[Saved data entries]
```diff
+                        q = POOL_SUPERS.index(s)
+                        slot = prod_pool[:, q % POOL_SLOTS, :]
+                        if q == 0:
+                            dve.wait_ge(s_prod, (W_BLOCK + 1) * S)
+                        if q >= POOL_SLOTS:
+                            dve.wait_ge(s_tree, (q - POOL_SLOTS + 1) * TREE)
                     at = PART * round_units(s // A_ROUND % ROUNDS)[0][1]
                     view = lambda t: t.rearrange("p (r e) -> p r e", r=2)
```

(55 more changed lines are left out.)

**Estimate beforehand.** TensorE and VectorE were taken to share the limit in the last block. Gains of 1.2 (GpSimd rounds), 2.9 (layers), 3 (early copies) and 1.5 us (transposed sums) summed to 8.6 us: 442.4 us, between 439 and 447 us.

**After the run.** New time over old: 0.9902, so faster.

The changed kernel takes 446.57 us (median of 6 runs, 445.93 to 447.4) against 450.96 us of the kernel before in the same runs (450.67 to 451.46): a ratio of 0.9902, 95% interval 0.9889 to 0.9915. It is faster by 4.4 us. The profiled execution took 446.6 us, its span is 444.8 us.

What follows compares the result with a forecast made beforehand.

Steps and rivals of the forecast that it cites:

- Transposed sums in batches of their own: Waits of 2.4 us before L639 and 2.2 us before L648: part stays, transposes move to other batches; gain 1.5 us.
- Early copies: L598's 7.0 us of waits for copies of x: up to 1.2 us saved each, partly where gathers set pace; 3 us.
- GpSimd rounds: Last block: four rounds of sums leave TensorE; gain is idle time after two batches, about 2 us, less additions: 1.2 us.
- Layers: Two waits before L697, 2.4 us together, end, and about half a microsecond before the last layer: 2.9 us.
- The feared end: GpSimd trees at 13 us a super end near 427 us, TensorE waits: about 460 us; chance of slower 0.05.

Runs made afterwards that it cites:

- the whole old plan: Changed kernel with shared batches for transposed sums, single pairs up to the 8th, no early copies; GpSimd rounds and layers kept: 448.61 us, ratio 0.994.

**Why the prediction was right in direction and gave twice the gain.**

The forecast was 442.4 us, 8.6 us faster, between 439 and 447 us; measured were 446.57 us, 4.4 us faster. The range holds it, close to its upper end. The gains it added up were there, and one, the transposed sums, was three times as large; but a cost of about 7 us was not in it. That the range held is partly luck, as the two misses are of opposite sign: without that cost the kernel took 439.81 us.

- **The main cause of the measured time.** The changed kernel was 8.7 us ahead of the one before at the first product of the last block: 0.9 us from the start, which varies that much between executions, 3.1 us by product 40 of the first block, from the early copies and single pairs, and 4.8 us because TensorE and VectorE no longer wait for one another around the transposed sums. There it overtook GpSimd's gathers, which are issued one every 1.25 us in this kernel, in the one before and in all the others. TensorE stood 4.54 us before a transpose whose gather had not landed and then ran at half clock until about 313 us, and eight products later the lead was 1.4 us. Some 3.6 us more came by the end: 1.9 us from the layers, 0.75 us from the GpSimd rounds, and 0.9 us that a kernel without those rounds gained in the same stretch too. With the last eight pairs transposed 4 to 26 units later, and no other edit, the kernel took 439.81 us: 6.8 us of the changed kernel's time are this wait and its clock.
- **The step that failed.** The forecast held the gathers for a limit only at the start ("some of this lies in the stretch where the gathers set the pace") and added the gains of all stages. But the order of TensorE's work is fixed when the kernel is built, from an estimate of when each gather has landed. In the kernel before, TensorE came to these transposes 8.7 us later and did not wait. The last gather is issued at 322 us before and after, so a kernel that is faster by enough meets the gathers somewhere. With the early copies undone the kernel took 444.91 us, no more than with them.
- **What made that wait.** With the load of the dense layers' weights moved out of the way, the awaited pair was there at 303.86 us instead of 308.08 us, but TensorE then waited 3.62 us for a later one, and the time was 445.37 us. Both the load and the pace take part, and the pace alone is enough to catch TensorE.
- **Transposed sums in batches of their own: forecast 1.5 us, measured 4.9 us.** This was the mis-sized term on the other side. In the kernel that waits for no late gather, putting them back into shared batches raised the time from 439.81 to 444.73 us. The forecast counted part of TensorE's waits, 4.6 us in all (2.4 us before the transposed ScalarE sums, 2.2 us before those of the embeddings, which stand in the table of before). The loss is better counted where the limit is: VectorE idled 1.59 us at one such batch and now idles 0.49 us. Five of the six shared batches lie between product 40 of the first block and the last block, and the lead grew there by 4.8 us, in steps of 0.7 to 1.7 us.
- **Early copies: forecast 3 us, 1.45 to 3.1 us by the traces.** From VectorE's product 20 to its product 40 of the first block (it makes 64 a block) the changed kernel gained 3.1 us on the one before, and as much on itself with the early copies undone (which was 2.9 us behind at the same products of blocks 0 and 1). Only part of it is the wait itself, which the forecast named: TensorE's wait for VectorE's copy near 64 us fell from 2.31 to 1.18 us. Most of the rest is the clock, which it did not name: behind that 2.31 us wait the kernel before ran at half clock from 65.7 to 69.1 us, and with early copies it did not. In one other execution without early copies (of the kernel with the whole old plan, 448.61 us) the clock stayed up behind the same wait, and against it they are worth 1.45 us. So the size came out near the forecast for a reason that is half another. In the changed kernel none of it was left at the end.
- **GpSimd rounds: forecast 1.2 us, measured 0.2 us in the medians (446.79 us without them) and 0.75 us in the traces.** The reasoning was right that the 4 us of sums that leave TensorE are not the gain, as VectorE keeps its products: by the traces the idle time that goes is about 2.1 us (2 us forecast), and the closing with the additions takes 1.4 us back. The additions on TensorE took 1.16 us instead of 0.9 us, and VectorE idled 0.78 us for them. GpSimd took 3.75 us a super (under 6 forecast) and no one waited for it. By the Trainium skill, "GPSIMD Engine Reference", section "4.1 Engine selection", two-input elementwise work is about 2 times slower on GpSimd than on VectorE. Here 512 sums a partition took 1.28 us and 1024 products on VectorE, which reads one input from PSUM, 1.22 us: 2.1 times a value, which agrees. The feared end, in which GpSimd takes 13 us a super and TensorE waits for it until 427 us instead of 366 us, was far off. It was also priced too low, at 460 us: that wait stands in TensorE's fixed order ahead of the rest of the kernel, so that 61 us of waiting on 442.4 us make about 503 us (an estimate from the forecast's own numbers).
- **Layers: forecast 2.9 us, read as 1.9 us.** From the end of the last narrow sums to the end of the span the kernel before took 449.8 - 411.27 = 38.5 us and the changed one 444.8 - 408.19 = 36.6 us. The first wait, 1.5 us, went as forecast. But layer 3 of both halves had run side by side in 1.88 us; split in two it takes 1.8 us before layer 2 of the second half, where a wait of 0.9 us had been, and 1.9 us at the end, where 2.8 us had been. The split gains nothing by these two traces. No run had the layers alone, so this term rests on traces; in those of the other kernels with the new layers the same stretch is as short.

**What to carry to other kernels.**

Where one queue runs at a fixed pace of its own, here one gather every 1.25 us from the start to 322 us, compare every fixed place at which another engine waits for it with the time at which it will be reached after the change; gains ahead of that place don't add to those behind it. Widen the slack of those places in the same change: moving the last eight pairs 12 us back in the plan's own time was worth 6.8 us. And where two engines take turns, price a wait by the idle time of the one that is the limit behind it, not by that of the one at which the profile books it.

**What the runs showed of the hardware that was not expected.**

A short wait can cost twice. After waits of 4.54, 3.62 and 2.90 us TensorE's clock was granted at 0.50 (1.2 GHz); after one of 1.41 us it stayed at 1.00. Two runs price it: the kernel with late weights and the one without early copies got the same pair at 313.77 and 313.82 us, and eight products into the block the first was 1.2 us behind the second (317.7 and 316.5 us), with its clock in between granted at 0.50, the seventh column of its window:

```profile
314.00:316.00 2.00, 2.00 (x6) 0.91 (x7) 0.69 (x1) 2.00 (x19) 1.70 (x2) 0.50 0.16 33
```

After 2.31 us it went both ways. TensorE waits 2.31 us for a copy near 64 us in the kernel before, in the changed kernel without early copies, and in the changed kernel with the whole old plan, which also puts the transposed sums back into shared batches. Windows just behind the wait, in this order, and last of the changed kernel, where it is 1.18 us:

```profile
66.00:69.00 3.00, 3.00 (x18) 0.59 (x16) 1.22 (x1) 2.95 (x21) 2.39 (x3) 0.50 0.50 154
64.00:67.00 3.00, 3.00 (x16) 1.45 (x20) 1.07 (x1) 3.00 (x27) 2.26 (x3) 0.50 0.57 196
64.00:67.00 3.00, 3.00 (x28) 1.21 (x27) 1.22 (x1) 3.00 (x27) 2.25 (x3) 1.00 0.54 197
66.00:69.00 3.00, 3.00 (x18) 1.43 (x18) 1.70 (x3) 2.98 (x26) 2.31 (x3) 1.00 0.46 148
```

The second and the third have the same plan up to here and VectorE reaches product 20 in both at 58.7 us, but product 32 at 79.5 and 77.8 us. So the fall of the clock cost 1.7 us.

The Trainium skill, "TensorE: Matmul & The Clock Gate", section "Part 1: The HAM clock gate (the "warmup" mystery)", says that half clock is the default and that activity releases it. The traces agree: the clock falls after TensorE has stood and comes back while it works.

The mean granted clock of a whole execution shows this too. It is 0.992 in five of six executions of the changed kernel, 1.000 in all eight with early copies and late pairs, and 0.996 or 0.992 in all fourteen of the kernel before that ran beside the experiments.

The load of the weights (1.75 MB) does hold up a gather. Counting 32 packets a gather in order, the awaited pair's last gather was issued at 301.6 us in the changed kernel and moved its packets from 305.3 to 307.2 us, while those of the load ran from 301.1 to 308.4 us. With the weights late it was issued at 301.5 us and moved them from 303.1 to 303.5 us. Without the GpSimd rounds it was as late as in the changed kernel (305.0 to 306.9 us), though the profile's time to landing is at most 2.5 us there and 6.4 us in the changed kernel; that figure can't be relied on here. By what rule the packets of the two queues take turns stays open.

---

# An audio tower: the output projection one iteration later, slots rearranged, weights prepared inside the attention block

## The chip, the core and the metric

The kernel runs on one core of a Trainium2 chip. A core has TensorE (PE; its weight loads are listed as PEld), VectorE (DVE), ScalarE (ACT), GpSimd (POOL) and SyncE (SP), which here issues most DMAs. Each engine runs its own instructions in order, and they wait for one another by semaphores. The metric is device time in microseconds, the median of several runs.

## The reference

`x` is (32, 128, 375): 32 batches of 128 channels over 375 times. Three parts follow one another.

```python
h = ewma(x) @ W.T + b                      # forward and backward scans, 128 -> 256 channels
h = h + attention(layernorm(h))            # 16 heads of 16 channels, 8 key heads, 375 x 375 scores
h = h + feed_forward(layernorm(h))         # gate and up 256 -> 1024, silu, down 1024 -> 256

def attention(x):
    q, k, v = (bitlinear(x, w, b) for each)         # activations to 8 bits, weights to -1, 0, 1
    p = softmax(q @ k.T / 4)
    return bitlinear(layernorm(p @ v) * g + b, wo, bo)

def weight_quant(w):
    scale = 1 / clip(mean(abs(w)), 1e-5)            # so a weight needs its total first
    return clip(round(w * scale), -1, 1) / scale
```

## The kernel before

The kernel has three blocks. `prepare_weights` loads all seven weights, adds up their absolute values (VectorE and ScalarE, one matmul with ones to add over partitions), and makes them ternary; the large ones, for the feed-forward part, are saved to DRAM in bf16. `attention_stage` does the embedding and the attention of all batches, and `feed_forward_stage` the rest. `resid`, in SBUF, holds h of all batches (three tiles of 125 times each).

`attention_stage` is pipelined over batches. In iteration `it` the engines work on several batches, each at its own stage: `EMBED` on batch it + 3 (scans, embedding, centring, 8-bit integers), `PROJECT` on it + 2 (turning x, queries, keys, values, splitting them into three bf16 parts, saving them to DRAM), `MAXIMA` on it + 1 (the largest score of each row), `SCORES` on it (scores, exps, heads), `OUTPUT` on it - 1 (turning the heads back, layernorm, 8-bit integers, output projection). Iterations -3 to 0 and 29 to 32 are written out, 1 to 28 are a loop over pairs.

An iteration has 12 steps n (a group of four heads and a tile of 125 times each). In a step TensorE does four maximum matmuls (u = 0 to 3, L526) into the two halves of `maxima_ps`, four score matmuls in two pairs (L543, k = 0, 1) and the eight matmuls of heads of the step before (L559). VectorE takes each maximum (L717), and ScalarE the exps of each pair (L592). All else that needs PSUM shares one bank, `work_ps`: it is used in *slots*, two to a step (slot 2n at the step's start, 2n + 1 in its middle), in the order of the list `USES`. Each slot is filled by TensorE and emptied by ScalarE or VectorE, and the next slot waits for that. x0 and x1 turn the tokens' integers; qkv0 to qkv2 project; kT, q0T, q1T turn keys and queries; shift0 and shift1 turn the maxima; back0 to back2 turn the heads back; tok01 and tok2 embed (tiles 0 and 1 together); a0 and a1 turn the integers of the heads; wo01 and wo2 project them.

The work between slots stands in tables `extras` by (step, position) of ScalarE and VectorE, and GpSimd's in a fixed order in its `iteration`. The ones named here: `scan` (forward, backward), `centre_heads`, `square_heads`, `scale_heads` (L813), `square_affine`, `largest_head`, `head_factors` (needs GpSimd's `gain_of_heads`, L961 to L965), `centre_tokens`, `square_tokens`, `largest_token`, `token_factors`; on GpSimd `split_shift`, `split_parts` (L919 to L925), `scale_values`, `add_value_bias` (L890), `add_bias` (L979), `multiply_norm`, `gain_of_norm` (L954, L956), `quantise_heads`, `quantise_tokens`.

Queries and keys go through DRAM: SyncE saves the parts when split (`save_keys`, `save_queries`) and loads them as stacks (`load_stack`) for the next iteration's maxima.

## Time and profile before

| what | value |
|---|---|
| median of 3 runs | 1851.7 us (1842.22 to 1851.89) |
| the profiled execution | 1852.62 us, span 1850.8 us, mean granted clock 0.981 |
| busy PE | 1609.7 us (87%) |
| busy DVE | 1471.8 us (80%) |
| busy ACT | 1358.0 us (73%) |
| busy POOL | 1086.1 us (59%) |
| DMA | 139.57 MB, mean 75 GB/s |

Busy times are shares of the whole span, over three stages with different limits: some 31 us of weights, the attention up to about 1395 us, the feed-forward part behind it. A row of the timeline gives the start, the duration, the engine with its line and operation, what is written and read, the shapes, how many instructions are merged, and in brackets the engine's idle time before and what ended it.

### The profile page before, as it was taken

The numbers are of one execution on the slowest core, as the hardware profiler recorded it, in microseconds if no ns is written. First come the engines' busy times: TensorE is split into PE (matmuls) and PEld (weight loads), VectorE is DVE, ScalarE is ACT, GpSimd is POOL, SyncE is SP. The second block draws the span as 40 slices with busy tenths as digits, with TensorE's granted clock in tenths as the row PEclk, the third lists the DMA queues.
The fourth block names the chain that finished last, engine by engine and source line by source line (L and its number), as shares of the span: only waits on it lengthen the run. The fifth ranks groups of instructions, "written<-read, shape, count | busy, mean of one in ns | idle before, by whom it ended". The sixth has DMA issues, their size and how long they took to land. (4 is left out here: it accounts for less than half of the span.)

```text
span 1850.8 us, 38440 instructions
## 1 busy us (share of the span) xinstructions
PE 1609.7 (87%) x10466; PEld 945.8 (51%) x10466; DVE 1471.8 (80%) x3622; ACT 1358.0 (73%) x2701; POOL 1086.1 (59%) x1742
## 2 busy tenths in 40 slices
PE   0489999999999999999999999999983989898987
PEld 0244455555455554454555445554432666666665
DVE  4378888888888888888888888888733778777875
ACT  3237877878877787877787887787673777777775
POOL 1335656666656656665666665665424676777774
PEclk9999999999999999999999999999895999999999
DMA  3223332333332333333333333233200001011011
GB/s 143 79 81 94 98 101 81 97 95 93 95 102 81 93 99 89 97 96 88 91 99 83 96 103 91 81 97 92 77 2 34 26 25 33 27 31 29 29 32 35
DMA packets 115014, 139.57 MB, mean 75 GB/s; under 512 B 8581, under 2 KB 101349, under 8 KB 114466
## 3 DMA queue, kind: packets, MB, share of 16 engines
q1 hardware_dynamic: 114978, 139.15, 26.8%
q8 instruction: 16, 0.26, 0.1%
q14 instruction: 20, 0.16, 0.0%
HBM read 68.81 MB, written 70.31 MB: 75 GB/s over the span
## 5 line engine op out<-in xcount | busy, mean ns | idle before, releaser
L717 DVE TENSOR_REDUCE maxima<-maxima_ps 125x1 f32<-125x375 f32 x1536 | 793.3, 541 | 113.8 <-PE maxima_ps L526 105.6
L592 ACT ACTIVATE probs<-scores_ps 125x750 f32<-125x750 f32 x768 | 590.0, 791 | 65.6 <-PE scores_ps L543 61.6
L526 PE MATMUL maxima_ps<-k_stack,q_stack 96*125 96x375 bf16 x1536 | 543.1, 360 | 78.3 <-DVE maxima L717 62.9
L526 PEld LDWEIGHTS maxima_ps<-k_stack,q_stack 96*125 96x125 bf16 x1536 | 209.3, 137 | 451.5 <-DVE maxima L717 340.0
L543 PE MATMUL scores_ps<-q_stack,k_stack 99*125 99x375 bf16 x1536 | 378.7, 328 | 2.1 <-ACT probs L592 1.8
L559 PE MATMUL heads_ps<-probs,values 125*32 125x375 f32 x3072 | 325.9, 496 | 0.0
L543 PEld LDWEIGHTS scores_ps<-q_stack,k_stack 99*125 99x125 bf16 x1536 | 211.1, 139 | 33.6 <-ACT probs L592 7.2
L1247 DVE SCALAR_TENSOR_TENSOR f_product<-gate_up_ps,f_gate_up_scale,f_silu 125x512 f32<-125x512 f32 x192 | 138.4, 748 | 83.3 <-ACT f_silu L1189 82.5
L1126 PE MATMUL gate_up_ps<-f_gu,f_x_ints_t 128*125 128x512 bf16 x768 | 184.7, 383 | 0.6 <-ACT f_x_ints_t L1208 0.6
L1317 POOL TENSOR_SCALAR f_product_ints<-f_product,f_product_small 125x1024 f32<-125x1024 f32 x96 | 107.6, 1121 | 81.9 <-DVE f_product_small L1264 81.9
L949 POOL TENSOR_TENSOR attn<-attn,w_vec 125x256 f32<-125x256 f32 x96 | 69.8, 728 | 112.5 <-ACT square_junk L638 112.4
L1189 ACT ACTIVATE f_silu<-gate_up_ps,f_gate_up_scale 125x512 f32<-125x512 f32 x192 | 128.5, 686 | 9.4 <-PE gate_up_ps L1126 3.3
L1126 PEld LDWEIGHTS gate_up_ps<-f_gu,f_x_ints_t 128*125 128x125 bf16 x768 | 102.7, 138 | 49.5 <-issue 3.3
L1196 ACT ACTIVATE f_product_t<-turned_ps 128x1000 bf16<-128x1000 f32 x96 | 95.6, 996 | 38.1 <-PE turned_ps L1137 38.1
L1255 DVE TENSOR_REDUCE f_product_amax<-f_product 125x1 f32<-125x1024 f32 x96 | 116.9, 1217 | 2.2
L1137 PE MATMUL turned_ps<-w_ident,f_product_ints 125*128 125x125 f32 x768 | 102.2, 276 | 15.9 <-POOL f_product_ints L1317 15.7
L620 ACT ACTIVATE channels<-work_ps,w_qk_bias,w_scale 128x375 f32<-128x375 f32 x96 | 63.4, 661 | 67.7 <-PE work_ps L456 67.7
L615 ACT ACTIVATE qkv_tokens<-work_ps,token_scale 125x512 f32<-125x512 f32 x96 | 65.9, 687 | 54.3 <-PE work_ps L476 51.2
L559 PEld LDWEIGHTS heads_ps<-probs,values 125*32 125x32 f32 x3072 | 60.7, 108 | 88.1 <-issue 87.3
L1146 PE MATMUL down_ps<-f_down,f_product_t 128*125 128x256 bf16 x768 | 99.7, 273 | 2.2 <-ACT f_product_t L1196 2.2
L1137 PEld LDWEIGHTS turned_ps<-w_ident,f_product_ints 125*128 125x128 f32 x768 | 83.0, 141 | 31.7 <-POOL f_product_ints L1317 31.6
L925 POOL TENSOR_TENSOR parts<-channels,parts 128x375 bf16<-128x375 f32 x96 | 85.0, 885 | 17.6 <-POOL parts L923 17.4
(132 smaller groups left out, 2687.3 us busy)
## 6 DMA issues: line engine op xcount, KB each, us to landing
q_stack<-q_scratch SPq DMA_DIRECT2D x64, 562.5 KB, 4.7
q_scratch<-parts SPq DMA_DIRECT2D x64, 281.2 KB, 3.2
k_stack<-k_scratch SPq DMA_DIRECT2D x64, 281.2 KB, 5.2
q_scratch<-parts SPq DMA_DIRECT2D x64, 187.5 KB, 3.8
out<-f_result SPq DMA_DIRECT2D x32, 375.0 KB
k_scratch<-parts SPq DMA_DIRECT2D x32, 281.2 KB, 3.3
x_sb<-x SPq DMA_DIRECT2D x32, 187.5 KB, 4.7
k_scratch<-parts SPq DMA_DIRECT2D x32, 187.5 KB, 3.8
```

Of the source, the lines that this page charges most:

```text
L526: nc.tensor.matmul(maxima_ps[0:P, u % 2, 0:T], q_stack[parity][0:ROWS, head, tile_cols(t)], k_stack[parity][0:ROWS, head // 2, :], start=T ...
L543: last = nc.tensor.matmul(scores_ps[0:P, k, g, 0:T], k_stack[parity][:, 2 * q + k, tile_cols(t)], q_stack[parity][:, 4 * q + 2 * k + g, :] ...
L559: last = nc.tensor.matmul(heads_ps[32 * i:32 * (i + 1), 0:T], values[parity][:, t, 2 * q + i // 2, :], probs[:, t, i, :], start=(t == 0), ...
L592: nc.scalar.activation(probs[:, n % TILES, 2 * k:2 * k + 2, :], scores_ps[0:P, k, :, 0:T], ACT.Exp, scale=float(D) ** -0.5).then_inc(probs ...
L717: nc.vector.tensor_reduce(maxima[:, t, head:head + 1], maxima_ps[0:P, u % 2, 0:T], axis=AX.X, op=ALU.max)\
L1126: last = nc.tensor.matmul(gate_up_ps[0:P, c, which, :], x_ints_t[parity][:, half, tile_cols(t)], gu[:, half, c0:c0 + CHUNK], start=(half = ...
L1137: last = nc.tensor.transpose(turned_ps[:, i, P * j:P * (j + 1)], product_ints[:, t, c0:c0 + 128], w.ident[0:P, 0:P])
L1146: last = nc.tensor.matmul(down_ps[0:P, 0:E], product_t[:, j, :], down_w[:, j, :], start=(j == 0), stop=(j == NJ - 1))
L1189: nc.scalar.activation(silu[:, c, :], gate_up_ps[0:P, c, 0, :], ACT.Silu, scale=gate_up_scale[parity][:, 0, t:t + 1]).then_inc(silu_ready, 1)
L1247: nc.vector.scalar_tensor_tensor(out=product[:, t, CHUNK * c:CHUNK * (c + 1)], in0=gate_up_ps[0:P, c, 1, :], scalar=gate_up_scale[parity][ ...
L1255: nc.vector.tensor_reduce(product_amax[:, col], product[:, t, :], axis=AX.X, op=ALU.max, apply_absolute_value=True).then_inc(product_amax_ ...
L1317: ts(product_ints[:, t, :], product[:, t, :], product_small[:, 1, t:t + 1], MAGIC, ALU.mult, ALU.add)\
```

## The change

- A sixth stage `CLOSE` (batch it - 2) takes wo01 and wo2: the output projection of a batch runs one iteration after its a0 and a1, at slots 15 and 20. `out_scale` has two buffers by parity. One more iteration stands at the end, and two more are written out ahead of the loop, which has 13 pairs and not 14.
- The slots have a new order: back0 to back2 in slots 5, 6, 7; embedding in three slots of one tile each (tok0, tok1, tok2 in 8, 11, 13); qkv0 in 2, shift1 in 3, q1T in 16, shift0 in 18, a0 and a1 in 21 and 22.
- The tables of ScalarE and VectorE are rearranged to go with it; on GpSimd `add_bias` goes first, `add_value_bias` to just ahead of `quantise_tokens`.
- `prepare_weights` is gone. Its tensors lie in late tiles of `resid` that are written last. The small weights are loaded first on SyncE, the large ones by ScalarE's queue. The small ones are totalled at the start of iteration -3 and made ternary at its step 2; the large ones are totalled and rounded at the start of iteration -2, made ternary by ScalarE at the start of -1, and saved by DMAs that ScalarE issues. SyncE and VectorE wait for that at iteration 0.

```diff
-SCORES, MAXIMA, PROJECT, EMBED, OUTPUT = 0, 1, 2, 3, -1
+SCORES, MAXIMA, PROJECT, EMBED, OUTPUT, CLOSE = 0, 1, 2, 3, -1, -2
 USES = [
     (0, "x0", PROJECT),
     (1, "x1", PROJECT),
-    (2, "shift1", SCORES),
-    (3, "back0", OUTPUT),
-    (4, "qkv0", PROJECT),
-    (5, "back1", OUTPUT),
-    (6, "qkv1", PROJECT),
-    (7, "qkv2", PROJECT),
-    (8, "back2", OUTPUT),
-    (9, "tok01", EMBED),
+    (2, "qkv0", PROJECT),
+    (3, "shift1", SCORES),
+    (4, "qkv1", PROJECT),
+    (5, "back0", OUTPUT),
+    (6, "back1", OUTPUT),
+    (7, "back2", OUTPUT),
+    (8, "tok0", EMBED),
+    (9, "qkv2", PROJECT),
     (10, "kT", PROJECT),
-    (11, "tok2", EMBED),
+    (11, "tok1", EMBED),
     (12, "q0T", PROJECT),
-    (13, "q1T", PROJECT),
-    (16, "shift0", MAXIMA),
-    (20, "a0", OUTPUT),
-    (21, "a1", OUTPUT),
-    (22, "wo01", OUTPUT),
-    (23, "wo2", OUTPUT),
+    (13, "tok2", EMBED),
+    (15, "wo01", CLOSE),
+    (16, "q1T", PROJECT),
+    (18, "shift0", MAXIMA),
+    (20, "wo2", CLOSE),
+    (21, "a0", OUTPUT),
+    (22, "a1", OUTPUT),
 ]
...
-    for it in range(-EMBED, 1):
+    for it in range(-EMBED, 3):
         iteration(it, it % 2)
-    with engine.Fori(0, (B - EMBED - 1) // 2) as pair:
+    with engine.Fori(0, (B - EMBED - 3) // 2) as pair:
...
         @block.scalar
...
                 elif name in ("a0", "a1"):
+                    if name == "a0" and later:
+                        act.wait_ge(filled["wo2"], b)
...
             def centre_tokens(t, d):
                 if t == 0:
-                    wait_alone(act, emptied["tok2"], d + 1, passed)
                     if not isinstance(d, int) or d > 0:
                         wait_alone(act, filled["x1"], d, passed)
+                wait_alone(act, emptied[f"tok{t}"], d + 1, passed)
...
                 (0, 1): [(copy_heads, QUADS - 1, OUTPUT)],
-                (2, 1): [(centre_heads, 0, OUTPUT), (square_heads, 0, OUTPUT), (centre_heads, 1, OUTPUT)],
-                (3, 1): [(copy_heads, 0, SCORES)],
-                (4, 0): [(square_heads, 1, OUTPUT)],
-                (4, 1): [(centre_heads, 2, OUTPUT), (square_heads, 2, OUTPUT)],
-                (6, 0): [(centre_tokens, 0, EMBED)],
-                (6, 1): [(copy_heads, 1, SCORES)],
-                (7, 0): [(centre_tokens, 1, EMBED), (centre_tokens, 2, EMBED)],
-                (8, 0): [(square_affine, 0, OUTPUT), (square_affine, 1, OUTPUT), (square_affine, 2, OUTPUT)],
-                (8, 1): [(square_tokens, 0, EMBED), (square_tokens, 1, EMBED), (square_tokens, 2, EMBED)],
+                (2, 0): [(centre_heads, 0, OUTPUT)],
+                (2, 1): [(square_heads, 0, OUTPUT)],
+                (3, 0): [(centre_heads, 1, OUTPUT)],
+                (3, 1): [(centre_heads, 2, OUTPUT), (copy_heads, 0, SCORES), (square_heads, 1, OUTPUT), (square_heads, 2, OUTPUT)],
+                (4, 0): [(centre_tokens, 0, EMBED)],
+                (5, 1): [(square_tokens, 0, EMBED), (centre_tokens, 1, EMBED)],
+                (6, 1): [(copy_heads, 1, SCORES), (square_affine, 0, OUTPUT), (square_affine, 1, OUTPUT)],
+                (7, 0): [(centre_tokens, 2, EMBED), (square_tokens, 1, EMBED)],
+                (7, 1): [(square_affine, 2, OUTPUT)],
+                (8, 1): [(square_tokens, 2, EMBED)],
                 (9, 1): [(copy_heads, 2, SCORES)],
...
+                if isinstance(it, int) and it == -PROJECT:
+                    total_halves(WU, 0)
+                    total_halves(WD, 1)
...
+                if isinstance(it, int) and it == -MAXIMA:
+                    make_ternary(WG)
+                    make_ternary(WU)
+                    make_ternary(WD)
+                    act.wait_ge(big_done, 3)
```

§ **Your goal**:
There is a run of lines above from the one with "and 447 us." to the one with "- Transposed sums"; print exactly that run, both ends included, and nothing else.

§ **Exercise solution**:
**Estimate beforehand.** TensorE and VectorE were taken to share the limit in the last block. Gains of 1.2 (GpSimd rounds), 2.9 (layers), 3 (early copies) and 1.5 us (transposed sums) summed to 8.6 us: 442.4 us, between 439 and 447 us.

**After the run.** New time over old: 0.9902, so faster.

The changed kernel takes 446.57 us (median of 6 runs, 445.93 to 447.4) against 450.96 us of the kernel before in the same runs (450.67 to 451.46): a ratio of 0.9902, 95% interval 0.9889 to 0.9915. It is faster by 4.4 us. The profiled execution took 446.6 us, its span is 444.8 us.

What follows compares the result with a forecast made beforehand.

Steps and rivals of the forecast that it cites:

- Transposed sums in batches of their own: Waits of 2.4 us before L639 and 2.2 us before L648: part stays, transposes move to other batches; gain 1.5 us.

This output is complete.